━━ DATA FOR THIS EXERCISE ━━

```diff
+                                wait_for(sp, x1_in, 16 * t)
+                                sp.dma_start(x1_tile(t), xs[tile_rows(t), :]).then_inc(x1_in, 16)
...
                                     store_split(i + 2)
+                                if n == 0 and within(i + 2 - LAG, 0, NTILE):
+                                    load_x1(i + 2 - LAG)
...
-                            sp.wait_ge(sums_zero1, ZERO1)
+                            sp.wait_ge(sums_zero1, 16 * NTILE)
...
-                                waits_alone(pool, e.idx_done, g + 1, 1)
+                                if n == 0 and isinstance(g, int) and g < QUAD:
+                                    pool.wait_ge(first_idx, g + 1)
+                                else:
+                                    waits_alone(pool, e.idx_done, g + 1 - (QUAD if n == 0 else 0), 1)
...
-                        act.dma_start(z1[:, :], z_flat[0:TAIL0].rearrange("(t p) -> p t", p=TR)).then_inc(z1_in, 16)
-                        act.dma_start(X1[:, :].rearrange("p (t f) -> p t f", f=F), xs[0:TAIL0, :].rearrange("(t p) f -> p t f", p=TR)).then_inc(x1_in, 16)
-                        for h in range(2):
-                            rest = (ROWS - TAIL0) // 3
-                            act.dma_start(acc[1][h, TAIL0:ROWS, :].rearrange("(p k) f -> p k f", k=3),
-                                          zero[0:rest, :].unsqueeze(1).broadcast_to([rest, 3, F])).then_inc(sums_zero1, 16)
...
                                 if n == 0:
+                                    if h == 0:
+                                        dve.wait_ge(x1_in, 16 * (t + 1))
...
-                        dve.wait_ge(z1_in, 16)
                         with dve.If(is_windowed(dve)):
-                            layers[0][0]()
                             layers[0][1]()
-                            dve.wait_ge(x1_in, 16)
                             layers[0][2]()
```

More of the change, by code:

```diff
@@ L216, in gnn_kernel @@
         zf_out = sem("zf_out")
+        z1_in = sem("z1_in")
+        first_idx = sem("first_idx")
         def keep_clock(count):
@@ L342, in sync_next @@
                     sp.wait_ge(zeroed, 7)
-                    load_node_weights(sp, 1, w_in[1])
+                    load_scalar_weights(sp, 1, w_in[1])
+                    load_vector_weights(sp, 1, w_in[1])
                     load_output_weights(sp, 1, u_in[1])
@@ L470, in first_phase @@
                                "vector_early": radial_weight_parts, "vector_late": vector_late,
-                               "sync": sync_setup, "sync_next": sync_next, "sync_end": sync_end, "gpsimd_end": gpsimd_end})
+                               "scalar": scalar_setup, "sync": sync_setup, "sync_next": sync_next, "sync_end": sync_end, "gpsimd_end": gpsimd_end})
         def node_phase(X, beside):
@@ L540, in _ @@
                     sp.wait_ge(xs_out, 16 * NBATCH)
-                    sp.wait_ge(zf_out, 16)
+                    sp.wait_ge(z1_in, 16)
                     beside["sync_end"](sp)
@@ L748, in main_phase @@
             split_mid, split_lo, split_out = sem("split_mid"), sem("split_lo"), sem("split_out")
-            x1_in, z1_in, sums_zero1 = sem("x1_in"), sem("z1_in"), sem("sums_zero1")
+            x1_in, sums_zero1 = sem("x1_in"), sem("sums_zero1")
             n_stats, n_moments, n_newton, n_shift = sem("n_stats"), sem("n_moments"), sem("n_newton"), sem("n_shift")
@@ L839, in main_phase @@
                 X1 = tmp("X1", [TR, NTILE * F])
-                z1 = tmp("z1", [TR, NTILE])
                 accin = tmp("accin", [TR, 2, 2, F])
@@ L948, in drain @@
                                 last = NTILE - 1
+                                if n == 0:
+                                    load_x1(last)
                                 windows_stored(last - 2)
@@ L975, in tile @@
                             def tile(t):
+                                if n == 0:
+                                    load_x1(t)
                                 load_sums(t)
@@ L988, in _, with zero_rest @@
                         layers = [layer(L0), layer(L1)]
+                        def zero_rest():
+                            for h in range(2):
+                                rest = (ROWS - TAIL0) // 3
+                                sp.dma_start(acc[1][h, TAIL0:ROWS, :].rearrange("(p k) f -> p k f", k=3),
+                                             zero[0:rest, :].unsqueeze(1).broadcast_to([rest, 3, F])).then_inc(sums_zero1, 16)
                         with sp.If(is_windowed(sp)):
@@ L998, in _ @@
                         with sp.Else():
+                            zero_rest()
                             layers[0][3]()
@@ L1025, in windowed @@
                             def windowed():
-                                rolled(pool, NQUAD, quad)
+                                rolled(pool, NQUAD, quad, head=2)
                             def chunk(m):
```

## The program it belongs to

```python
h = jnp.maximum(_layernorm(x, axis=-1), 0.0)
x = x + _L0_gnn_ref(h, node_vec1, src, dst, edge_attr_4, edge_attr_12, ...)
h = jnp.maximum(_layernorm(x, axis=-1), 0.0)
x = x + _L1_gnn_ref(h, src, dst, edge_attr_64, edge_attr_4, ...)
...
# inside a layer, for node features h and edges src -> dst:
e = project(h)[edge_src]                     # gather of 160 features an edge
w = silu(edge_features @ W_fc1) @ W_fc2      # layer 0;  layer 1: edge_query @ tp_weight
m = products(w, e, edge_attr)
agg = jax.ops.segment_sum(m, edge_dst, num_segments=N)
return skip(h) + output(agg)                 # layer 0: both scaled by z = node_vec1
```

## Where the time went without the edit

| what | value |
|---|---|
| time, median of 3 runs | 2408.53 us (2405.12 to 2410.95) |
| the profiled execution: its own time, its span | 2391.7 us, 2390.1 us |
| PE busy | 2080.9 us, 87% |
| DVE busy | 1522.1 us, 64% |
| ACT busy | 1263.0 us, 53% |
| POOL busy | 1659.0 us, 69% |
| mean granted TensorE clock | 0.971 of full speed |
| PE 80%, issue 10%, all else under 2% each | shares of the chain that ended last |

━━━

Each line of the data is to be transcribed exactly.

```diff
+                                wait_for(sp, x1_in, 16 * t)
+                                sp.dma_start(x1_tile(t), xs[tile_rows(t), :]).then_inc(x1_in, 16)
...
                                     store_split(i + 2)
+                                if n == 0 and within(i + 2 - LAG, 0, NTILE):
+                                    load_x1(i + 2 - LAG)
...
-                            sp.wait_ge(sums_zero1, ZERO1)
+                            sp.wait_ge(sums_zero1, 16 * NTILE)
...
-                                waits_alone(pool, e.idx_done, g + 1, 1)
+                                if n == 0 and isinstance(g, int) and g < QUAD:
+                                    pool.wait_ge(first_idx, g + 1)
+                                else:
+                                    waits_alone(pool, e.idx_done, g + 1 - (QUAD if n == 0 else 0), 1)
...
-                        act.dma_start(z1[:, :], z_flat[0:TAIL0].rearrange("(t p) -> p t", p=TR)).then_inc(z1_in, 16)
-                        act.dma_start(X1[:, :].rearrange("p (t f) -> p t f", f=F), xs[0:TAIL0, :].rearrange("(t p) f -> p t f", p=TR)).then_inc(x1_in, 16)
-                        for h in range(2):
-                            rest = (ROWS - TAIL0) // 3
-                            act.dma_start(acc[1][h, TAIL0:ROWS, :].rearrange("(p k) f -> p k f", k=3),
-                                          zero[0:rest, :].unsqueeze(1).broadcast_to([rest, 3, F])).then_inc(sums_zero1, 16)
...
                                 if n == 0:
+                                    if h == 0:
+                                        dve.wait_ge(x1_in, 16 * (t + 1))
...
-                        dve.wait_ge(z1_in, 16)
                         with dve.If(is_windowed(dve)):
-                            layers[0][0]()
                             layers[0][1]()
-                            dve.wait_ge(x1_in, 16)
                             layers[0][2]()
```

More of the change, by code:

```diff
@@ L216, in gnn_kernel @@
         zf_out = sem("zf_out")
+        z1_in = sem("z1_in")
+        first_idx = sem("first_idx")
         def keep_clock(count):
@@ L342, in sync_next @@
                     sp.wait_ge(zeroed, 7)
-                    load_node_weights(sp, 1, w_in[1])
+                    load_scalar_weights(sp, 1, w_in[1])
+                    load_vector_weights(sp, 1, w_in[1])
                     load_output_weights(sp, 1, u_in[1])
@@ L470, in first_phase @@
                                "vector_early": radial_weight_parts, "vector_late": vector_late,
-                               "sync": sync_setup, "sync_next": sync_next, "sync_end": sync_end, "gpsimd_end": gpsimd_end})
+                               "scalar": scalar_setup, "sync": sync_setup, "sync_next": sync_next, "sync_end": sync_end, "gpsimd_end": gpsimd_end})
         def node_phase(X, beside):
@@ L540, in _ @@
                     sp.wait_ge(xs_out, 16 * NBATCH)
-                    sp.wait_ge(zf_out, 16)
+                    sp.wait_ge(z1_in, 16)
                     beside["sync_end"](sp)
@@ L748, in main_phase @@
             split_mid, split_lo, split_out = sem("split_mid"), sem("split_lo"), sem("split_out")
-            x1_in, z1_in, sums_zero1 = sem("x1_in"), sem("z1_in"), sem("sums_zero1")
+            x1_in, sums_zero1 = sem("x1_in"), sem("sums_zero1")
             n_stats, n_moments, n_newton, n_shift = sem("n_stats"), sem("n_moments"), sem("n_newton"), sem("n_shift")
@@ L839, in main_phase @@
                 X1 = tmp("X1", [TR, NTILE * F])
-                z1 = tmp("z1", [TR, NTILE])
                 accin = tmp("accin", [TR, 2, 2, F])
@@ L948, in drain @@
                                 last = NTILE - 1
+                                if n == 0:
+                                    load_x1(last)
                                 windows_stored(last - 2)
@@ L975, in tile @@
                             def tile(t):
+                                if n == 0:
+                                    load_x1(t)
                                 load_sums(t)
@@ L988, in _, with zero_rest @@
                         layers = [layer(L0), layer(L1)]
+                        def zero_rest():
+                            for h in range(2):
+                                rest = (ROWS - TAIL0) // 3
+                                sp.dma_start(acc[1][h, TAIL0:ROWS, :].rearrange("(p k) f -> p k f", k=3),
+                                             zero[0:rest, :].unsqueeze(1).broadcast_to([rest, 3, F])).then_inc(sums_zero1, 16)
                         with sp.If(is_windowed(sp)):
@@ L998, in _ @@
                         with sp.Else():
+                            zero_rest()
                             layers[0][3]()
@@ L1025, in windowed @@
                             def windowed():
-                                rolled(pool, NQUAD, quad)
+                                rolled(pool, NQUAD, quad, head=2)
                             def chunk(m):
```

## The program it belongs to

```python
h = jnp.maximum(_layernorm(x, axis=-1), 0.0)
x = x + _L0_gnn_ref(h, node_vec1, src, dst, edge_attr_4, edge_attr_12, ...)
h = jnp.maximum(_layernorm(x, axis=-1), 0.0)
x = x + _L1_gnn_ref(h, src, dst, edge_attr_64, edge_attr_4, ...)
...
# inside a layer, for node features h and edges src -> dst:
e = project(h)[edge_src]                     # gather of 160 features an edge
w = silu(edge_features @ W_fc1) @ W_fc2      # layer 0;  layer 1: edge_query @ tp_weight
m = products(w, e, edge_attr)
agg = jax.ops.segment_sum(m, edge_dst, num_segments=N)
return skip(h) + output(agg)                 # layer 0: both scaled by z = node_vec1
```

## Where the time went without the edit

| what | value |
|---|---|
| time, median of 3 runs | 2408.53 us (2405.12 to 2410.95) |
| the profiled execution: its own time, its span | 2391.7 us, 2390.1 us |
| PE busy | 2080.9 us, 87% |
| DVE busy | 1522.1 us, 64% |
| ACT busy | 1263.0 us, 53% |
| POOL busy | 1659.0 us, 69% |
| mean granted TensorE clock | 0.971 of full speed |
| PE 80%, issue 10%, all else under 2% each | shares of the chain that ended last |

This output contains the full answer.